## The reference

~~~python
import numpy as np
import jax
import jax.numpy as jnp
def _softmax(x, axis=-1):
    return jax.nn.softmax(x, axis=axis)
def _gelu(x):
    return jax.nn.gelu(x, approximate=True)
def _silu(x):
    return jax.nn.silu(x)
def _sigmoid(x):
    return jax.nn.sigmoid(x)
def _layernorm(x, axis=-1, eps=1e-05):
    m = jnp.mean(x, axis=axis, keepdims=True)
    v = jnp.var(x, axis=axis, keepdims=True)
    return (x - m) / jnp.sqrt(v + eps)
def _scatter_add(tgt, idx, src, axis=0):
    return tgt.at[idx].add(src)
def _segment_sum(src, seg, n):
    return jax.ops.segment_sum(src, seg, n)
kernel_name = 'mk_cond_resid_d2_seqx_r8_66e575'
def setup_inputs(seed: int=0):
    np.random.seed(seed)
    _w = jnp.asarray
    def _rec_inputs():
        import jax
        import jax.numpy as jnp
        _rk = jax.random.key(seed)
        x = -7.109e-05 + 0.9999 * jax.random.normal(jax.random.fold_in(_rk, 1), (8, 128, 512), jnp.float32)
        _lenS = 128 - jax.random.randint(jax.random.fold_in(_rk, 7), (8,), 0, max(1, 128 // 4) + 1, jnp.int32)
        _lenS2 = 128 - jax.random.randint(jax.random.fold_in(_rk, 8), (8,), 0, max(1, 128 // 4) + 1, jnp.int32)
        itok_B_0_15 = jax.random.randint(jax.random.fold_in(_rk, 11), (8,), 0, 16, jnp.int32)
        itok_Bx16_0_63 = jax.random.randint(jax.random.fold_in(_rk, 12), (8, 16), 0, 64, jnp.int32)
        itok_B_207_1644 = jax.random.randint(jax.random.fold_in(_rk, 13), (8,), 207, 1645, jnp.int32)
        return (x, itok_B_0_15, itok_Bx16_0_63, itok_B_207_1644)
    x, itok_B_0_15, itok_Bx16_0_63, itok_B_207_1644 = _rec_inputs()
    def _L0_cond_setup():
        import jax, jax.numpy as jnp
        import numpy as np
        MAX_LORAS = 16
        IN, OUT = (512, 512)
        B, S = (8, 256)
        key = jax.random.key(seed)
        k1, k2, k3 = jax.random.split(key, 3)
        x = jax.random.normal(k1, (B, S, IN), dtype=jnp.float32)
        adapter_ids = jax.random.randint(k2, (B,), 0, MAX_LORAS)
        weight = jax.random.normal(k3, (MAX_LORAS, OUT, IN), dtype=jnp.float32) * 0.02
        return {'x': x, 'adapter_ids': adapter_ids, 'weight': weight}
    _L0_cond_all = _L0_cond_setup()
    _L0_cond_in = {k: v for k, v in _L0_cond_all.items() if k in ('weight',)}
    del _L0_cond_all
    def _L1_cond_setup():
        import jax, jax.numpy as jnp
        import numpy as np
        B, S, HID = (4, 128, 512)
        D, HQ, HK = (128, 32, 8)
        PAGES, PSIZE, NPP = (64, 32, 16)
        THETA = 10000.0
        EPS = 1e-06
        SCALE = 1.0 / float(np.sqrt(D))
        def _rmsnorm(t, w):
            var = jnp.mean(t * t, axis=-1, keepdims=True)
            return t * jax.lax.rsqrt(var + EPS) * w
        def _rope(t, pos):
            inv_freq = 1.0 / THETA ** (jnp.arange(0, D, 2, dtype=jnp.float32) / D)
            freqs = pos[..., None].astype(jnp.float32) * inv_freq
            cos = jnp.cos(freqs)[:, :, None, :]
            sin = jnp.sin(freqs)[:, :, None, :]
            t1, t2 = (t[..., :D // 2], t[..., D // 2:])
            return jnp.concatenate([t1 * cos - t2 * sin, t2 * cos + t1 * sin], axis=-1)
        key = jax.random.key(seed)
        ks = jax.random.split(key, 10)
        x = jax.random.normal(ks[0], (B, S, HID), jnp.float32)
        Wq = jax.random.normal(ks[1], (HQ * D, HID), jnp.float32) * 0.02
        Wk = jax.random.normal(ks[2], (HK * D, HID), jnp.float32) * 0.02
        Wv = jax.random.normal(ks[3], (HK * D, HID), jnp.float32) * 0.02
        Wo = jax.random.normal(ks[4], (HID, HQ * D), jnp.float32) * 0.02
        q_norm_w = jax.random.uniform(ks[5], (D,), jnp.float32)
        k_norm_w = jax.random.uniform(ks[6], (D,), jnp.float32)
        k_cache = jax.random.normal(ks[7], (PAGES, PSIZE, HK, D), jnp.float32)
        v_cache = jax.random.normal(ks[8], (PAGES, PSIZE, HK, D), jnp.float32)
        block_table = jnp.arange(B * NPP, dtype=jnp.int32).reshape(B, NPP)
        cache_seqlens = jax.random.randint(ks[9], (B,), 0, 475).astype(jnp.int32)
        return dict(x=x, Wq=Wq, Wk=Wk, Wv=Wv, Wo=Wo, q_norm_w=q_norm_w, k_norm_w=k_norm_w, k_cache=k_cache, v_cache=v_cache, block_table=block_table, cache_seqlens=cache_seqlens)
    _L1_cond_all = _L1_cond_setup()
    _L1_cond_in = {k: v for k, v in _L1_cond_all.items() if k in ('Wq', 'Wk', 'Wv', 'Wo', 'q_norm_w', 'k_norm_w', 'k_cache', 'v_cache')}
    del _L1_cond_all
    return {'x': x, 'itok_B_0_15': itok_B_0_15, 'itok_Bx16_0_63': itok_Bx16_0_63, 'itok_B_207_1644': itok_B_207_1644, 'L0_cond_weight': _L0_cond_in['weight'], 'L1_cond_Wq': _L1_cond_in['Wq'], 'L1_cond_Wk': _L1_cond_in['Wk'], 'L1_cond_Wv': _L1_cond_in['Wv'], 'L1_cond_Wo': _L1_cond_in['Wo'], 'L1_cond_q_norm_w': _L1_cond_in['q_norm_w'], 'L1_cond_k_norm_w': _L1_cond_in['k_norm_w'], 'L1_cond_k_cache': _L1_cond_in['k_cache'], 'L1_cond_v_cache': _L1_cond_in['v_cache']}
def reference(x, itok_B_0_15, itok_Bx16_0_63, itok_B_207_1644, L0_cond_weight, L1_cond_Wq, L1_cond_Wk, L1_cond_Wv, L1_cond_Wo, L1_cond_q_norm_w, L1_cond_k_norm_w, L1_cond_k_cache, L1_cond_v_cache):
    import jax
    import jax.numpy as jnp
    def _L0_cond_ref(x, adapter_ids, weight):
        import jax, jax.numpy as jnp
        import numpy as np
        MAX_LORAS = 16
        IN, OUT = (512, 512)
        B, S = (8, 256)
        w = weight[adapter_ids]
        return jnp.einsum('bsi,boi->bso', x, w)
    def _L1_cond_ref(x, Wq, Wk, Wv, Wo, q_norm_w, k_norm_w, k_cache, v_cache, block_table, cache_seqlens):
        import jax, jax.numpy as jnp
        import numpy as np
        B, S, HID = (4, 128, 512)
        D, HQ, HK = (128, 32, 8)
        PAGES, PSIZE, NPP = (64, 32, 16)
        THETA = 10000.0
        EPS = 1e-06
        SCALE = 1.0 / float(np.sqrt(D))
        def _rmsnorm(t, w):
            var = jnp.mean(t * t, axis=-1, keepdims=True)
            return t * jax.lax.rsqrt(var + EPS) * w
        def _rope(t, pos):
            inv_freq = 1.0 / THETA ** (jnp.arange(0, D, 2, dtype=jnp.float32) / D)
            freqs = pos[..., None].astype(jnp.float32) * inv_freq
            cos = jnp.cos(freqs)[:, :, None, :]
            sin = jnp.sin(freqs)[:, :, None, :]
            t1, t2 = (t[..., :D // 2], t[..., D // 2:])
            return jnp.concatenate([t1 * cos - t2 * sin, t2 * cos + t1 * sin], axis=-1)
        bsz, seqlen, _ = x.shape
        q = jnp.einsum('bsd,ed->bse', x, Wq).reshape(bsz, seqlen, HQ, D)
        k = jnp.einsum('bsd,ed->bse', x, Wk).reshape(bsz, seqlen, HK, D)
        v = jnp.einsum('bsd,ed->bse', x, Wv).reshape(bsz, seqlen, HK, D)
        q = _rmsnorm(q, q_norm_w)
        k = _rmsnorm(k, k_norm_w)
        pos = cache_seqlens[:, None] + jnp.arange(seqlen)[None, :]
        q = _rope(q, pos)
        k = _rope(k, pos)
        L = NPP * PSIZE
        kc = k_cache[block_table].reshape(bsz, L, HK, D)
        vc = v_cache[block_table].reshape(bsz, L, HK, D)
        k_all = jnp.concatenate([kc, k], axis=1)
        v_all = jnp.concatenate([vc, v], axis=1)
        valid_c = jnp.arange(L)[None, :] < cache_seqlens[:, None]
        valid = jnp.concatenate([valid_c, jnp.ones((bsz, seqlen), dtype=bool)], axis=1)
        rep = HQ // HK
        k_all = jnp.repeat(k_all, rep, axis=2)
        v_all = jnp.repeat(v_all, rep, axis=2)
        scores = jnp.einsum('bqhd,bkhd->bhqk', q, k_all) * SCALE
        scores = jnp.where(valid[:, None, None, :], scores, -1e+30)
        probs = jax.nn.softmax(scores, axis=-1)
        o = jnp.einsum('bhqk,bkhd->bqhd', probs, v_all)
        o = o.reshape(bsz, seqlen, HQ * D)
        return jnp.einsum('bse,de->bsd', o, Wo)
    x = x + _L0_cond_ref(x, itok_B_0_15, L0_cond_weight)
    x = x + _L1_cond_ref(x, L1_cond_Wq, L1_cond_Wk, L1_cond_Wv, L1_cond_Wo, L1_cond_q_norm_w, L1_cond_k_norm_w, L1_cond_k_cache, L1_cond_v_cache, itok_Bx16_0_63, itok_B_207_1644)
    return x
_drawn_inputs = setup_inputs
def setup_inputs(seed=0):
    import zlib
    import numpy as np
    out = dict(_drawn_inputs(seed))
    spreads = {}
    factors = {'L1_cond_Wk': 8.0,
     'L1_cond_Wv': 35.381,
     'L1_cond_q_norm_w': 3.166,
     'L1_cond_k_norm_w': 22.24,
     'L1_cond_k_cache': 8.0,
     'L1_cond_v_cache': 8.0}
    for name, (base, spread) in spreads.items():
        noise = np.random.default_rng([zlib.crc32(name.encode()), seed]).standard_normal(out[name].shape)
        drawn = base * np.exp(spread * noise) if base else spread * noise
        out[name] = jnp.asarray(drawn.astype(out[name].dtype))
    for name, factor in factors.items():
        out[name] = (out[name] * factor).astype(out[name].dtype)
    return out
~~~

...

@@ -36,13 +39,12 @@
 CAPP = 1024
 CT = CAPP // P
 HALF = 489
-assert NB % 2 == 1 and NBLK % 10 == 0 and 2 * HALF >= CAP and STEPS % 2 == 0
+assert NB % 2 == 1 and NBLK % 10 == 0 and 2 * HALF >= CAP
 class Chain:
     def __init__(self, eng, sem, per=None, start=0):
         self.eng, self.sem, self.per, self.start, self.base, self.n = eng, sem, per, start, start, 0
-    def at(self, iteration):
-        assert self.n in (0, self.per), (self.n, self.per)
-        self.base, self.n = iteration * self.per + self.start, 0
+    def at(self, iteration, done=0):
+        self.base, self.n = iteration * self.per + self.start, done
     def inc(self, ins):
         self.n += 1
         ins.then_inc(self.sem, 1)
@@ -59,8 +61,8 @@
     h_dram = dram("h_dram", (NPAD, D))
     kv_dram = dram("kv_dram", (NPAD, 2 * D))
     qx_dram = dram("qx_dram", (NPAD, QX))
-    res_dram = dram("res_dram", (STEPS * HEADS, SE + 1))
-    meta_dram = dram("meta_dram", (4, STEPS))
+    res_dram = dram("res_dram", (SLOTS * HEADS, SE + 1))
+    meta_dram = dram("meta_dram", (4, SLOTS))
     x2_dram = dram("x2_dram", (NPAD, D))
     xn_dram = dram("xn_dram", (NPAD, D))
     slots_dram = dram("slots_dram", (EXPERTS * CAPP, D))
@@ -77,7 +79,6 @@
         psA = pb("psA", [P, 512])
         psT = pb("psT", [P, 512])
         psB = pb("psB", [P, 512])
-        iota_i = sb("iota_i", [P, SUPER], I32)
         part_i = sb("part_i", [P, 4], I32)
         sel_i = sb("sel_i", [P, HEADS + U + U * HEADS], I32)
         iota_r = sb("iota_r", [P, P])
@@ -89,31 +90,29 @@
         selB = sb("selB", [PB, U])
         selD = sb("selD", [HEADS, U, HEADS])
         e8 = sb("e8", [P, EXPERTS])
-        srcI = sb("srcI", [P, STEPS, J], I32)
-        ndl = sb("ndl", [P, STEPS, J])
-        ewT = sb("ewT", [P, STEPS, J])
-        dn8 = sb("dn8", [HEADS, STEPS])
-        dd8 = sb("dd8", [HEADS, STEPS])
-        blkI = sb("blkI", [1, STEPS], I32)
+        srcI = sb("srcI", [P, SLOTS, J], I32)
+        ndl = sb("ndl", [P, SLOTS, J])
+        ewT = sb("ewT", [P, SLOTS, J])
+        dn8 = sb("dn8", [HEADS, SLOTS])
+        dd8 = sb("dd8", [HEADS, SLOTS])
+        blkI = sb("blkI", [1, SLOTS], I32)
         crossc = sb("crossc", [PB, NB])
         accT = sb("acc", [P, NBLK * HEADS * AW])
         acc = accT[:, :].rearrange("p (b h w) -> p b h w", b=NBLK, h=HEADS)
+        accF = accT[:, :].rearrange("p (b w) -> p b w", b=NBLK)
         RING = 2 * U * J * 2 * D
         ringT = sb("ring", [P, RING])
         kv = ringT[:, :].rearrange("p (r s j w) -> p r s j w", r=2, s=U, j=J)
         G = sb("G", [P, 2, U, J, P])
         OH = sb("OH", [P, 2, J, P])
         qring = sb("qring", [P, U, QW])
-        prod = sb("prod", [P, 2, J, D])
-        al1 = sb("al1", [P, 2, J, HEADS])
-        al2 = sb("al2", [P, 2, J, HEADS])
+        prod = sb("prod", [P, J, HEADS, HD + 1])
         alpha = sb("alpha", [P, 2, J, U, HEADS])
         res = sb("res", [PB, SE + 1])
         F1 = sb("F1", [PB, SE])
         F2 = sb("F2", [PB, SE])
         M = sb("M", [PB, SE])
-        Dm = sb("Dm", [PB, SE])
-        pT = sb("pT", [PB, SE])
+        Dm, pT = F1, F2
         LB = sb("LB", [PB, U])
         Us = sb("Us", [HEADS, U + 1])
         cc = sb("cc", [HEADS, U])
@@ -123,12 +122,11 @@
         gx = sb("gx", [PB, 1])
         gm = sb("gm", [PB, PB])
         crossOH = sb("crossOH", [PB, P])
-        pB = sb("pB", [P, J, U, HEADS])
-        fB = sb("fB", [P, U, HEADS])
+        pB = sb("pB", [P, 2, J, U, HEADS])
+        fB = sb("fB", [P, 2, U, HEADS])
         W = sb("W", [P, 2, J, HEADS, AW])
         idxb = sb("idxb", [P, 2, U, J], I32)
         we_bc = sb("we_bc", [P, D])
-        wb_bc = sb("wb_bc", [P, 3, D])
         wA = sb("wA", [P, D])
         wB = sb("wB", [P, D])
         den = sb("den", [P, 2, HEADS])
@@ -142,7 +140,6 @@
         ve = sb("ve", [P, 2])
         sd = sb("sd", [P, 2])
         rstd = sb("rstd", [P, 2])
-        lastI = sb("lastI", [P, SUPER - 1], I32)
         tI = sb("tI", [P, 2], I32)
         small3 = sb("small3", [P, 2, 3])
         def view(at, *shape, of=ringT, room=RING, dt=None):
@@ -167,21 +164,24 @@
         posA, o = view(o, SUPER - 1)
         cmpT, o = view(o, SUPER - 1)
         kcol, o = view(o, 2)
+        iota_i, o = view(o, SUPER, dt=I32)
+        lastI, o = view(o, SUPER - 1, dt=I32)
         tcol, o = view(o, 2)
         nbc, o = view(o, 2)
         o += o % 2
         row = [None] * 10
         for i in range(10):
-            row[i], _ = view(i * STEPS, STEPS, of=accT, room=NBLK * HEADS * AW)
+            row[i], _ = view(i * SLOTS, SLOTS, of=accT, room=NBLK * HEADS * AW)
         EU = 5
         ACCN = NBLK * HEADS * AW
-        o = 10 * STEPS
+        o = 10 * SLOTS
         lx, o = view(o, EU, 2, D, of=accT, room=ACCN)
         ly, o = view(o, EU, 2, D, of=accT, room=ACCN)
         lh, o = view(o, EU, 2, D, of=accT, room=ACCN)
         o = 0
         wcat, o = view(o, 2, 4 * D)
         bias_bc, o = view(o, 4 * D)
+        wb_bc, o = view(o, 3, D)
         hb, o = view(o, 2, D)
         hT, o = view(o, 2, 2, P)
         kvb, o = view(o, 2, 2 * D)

---

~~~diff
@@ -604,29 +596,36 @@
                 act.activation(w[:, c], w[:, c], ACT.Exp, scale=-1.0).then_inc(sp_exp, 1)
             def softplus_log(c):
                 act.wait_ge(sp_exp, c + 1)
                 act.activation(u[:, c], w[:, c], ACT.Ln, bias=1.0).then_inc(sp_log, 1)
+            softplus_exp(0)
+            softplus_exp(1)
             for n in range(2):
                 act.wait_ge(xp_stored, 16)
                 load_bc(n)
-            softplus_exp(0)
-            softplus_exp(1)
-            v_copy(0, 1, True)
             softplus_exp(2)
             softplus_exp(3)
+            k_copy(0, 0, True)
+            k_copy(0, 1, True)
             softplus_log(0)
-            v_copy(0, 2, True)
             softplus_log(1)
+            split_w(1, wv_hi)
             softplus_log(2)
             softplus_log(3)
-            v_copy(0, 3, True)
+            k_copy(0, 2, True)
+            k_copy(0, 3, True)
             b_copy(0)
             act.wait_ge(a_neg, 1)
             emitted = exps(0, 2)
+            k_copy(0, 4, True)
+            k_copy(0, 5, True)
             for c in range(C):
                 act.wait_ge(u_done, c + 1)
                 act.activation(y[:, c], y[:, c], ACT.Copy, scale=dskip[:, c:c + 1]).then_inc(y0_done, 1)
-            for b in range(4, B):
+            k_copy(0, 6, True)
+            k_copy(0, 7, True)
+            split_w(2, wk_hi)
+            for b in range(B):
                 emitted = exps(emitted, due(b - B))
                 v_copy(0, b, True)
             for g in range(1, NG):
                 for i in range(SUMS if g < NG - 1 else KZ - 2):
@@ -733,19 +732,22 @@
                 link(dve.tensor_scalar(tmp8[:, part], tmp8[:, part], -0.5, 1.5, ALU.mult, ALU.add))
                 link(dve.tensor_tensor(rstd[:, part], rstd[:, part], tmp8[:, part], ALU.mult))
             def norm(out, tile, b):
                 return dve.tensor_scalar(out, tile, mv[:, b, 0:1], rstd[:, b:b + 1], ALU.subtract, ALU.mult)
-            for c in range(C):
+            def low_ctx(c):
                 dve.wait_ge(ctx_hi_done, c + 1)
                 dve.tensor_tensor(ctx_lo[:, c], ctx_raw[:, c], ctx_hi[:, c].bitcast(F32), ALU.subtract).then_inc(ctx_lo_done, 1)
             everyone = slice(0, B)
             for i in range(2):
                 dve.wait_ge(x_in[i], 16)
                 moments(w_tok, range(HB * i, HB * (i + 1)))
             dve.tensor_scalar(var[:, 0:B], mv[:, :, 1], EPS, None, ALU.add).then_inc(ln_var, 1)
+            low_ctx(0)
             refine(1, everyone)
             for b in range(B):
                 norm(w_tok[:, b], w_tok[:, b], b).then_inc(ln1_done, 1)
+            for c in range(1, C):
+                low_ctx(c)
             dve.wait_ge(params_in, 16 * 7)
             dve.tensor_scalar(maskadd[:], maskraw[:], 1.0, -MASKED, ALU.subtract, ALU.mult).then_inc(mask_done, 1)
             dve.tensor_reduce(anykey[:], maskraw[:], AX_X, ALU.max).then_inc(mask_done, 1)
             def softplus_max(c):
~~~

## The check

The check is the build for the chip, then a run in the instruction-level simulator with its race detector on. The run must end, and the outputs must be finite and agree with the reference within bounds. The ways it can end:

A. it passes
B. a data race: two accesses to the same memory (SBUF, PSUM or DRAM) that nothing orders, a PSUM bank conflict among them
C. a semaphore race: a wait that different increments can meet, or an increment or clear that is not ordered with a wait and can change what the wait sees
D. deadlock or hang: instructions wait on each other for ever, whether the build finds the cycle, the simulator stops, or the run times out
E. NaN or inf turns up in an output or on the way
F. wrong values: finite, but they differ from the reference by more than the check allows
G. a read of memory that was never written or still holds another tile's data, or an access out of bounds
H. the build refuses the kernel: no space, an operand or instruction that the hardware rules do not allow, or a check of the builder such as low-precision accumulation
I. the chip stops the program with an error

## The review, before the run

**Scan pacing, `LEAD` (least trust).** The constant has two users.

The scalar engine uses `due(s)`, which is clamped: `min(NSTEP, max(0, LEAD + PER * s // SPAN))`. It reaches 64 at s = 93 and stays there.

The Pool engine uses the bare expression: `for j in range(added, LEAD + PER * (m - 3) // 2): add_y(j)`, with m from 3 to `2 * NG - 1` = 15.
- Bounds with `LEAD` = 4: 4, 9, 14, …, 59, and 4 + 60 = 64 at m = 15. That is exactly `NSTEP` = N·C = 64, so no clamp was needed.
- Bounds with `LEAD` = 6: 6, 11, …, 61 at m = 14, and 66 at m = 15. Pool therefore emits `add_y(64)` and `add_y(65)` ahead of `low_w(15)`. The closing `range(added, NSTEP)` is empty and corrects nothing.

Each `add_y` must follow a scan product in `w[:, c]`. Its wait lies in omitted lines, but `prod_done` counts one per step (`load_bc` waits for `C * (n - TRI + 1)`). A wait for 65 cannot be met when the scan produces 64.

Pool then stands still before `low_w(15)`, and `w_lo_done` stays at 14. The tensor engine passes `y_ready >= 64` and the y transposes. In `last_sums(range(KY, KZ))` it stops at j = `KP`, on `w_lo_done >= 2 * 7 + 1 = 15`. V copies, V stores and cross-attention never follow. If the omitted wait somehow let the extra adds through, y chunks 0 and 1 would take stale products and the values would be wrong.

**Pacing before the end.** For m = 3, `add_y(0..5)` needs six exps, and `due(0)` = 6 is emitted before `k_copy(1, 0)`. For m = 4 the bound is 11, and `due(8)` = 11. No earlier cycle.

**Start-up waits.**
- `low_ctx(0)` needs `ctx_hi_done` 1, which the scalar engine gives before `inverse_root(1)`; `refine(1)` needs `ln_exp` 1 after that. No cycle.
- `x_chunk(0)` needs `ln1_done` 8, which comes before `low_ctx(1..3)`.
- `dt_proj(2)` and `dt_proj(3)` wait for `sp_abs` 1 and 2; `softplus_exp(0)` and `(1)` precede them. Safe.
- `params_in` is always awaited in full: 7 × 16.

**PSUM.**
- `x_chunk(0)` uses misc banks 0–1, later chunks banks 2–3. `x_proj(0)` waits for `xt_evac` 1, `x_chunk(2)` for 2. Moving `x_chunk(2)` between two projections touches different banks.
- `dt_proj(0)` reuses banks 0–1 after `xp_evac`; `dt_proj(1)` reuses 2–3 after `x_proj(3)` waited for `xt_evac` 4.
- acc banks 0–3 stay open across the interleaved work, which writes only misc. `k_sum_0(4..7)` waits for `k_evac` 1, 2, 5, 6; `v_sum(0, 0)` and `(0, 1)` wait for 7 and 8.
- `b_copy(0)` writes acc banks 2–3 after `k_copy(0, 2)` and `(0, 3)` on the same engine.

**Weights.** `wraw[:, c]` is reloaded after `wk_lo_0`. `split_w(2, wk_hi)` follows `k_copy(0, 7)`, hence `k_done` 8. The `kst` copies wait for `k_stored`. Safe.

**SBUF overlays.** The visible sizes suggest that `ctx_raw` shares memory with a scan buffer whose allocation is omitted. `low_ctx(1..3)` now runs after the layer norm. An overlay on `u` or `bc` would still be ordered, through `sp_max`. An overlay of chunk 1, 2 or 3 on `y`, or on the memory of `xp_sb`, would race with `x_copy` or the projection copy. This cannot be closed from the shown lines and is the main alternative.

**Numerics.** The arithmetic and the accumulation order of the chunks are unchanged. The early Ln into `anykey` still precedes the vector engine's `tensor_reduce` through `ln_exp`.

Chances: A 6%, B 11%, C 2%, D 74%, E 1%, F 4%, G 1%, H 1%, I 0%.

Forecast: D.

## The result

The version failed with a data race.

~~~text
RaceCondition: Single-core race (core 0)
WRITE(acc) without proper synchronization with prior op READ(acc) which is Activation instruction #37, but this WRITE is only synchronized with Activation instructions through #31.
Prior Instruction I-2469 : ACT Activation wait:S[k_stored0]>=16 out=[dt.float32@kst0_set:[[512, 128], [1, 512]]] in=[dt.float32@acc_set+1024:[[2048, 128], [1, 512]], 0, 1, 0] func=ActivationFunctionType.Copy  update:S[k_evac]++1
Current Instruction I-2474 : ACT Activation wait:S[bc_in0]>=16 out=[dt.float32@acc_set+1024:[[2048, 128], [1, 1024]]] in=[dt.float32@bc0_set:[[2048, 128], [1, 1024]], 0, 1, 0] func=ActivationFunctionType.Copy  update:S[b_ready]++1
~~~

| TASK DETAILS |
Whenever a line in the data holds "self", copy that line.

| RESPONSE BELOW |
     def __init__(self, eng, sem, per=None, start=0):
         self.eng, self.sem, self.per, self.start, self.base, self.n = eng, sem, per, start, start, 0
-    def at(self, iteration):
-        assert self.n in (0, self.per), (self.n, self.per)
-        self.base, self.n = iteration * self.per + self.start, 0
+    def at(self, iteration, done=0):
+        self.base, self.n = iteration * self.per + self.start, done
     def inc(self, ins):
         self.n += 1
         ins.then_inc(self.sem, 1)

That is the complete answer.